1. Centralized Config All dataset paths are managed through a single config.json file located at the root of each run directory (e.g., data/run78-v2/config.json). This eliminates repetitive path arguments across scripts.

  • Every run directory contains exactly one config.json with all dataset paths
  • All scripts that consume or produce dataset paths must accept --config instead of individual path arguments
  • Use load_config() from mimir.config:
    from mimir.config import load_config
    
    config = load_config(args.config)
    # Access paths via config.features_fingerprints, config.binders_merged, etc.
  • Forbidden: Individual path arguments like --fingerprints-lmdb, --binders-lmdb, --associations-csv are not allowed
  • Exceptions: Training outputs (checkpoints, logs) and test fixtures remain CLI args: --checkpoint-dir, --resume-from, -o

2. Argument Conventions

  • Naming: kebab-case (--min-length, --num-workers)
  • Input/Output: Always required=True, never default paths. Use -o shorthand for --output
  • Verbose: -v / --verbose, action="store_true"
  • Defaults: Document in help string (e.g. "default: 4")

3. Function Design

  • Execution pattern: main() contains only argparse, basicConfig, input validation, and a call to the business logic function
  • Required params first: output: Path before optional params like min_len: int = 4
  • Match CLI names: CLI --min-length → function param min_len
  • String encoding: Use utf-8 for all .encode() calls (LMDB keys, hashing, etc.)

Async Scripts

  • 3-Layer Pattern: Async scripts must follow a 3-layer pattern: async def _run(...) for async logic, a public sync wrapper calling asyncio.run(_run(...)), and main() for CLI parsing.

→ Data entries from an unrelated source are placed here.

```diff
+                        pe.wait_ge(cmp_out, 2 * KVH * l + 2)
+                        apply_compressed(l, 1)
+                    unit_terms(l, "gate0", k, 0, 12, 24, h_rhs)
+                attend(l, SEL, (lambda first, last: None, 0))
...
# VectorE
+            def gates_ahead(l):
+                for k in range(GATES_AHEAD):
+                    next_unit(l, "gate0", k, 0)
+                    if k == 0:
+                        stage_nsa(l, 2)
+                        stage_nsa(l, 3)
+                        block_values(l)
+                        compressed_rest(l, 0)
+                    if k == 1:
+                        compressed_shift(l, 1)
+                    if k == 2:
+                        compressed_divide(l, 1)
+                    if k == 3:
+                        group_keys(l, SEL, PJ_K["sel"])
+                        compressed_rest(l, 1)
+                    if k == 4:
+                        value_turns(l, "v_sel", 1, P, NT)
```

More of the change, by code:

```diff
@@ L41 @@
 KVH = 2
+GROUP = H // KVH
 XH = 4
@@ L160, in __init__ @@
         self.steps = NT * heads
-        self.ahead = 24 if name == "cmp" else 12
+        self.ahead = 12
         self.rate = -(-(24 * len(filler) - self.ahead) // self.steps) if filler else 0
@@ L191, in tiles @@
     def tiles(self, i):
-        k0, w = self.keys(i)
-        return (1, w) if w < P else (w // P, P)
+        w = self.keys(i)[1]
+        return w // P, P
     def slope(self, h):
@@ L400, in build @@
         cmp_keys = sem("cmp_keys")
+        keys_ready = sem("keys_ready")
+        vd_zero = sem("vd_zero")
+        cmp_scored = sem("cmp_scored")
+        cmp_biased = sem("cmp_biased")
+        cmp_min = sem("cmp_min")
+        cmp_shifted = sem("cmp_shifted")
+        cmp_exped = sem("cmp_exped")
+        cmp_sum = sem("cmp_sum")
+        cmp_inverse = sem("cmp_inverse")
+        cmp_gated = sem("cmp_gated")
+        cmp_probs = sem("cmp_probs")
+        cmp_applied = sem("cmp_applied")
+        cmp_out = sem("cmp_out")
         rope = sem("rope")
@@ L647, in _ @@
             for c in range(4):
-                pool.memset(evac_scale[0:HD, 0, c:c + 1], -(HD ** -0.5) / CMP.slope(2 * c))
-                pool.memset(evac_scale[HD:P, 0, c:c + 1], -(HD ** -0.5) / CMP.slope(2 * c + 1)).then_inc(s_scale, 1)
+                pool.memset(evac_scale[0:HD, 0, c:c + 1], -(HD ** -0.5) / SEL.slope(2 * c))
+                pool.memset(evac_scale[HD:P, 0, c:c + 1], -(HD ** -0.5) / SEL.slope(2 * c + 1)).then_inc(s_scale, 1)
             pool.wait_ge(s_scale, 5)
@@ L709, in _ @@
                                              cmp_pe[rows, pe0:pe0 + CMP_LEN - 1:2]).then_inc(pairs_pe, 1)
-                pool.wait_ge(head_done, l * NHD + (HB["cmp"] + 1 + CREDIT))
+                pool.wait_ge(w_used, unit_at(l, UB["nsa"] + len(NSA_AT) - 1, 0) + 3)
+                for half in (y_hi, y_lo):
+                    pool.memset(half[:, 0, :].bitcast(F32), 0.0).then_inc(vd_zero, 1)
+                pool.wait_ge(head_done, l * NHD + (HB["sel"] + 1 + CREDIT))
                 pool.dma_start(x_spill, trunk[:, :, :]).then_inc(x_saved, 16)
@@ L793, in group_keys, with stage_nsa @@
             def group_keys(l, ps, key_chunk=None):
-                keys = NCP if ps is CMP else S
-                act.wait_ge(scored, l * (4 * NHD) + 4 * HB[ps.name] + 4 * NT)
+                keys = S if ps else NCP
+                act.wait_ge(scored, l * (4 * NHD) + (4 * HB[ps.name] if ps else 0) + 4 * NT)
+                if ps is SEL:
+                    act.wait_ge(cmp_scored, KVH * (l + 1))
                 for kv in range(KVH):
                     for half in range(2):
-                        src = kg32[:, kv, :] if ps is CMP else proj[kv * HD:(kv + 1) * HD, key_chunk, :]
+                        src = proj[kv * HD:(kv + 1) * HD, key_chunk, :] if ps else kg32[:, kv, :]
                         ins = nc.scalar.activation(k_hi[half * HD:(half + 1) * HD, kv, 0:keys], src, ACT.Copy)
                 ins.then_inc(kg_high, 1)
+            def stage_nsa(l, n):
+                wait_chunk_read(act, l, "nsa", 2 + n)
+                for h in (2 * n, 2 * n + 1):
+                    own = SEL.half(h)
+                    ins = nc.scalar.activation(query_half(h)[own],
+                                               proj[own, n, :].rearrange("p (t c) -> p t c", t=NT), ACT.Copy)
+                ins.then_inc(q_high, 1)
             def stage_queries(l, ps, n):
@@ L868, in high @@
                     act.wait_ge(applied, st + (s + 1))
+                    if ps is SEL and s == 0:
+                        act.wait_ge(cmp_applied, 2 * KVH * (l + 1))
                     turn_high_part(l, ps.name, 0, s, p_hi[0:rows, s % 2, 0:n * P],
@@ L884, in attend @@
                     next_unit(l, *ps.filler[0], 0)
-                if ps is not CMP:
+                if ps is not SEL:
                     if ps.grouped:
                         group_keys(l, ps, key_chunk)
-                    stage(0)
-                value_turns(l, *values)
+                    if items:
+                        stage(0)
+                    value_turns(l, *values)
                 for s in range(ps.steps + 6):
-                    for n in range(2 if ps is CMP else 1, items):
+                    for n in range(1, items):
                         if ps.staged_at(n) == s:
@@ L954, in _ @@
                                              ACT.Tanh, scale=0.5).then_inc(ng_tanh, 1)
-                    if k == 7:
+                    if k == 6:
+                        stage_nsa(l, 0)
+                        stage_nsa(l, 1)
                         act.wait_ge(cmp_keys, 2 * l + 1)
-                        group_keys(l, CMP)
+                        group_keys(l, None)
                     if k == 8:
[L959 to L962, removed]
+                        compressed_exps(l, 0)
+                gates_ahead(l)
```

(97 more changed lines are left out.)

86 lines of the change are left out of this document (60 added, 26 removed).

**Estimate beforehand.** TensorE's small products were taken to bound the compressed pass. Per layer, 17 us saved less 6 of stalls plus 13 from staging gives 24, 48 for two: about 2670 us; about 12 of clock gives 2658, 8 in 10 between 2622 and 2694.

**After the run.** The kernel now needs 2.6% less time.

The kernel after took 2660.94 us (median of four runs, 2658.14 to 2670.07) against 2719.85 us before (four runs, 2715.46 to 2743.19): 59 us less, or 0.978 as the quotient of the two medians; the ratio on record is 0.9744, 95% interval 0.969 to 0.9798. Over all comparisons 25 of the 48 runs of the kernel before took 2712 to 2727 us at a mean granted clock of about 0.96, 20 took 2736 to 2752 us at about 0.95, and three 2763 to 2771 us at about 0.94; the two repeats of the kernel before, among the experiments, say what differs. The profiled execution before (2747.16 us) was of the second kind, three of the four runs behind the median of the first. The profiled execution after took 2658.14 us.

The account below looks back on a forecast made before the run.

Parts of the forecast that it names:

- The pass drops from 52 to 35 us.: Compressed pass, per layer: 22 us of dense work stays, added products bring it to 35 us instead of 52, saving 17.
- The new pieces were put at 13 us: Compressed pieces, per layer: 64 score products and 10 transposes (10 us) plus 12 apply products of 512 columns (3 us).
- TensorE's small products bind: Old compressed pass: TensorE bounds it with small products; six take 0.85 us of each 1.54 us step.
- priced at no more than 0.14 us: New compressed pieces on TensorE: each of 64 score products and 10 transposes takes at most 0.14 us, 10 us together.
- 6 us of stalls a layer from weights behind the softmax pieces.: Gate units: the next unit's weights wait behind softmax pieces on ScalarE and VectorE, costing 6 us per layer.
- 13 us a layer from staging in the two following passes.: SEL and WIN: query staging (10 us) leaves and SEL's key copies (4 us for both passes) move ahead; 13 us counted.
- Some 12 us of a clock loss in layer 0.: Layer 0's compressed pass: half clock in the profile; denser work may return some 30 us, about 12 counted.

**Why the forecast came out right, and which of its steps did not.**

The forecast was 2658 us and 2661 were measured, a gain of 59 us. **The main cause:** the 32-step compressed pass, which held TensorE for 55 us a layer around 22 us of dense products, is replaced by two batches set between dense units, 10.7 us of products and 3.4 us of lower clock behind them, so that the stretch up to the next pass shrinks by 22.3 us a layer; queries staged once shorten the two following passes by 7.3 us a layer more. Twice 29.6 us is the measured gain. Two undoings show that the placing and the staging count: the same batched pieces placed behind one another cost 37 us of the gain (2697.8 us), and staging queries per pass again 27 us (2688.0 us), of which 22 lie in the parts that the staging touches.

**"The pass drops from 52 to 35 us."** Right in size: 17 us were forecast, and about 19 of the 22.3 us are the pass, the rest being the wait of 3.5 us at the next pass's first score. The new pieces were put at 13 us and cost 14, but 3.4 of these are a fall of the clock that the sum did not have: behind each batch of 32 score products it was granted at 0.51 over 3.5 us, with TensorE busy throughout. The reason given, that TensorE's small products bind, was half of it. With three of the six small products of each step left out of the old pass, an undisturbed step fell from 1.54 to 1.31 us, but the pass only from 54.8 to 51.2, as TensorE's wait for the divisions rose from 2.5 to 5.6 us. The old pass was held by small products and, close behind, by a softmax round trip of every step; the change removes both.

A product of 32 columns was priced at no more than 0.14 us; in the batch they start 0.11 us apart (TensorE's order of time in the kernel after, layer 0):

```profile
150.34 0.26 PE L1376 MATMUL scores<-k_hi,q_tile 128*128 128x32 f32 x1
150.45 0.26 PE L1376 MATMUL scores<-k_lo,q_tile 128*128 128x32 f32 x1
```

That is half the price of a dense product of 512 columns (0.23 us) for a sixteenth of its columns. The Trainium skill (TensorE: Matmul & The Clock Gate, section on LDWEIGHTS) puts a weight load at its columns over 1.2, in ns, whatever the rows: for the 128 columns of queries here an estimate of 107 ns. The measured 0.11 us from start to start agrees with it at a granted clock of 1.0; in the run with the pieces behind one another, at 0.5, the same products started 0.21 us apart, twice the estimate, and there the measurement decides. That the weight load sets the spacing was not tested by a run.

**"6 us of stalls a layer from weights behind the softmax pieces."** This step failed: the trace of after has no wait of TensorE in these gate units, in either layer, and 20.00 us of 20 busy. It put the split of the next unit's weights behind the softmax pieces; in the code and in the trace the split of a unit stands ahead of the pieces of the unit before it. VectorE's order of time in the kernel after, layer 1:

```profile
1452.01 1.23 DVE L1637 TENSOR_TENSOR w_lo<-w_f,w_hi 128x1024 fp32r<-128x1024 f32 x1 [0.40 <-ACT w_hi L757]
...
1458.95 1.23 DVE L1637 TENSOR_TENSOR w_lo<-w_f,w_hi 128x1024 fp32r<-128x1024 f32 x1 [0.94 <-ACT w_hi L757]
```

File & Resource Operations

  • LMDB: Key encoding must be utf-8. Define map size as a module-level constant LMDB_MAP_SIZE. Read-only opens use readonly=True, lock=False.
  • Input validation: Scripts with file path inputs must validate existence early in main() using logger.error() + sys.exit(1).
  • Multiprocessing: Use spawn context. Worker globals in _UPPER_SNAKE. Set torch.set_num_threads(1) in worker init.
  • Warnings: Suppress third-party warnings at module level with warnings.filterwarnings(), never inline inside functions.

Imports

  • Order: stdlib → third-party → local (from mimir..., from scripts...).
  • No inline imports: All imports at module top level.
  • Style: Prefer from X import Y over import X as Y.

Comments & Structure

  • Section markers: Use # ---...--- dividers with section names (e.g. # Constants, # Main).
  • No redundant comments: Don't comment what the code already says.
  • No old-style type comments: Use proper type hints, not # type: dict.
  • Trailing whitespace: No trailing blank lines at end of file.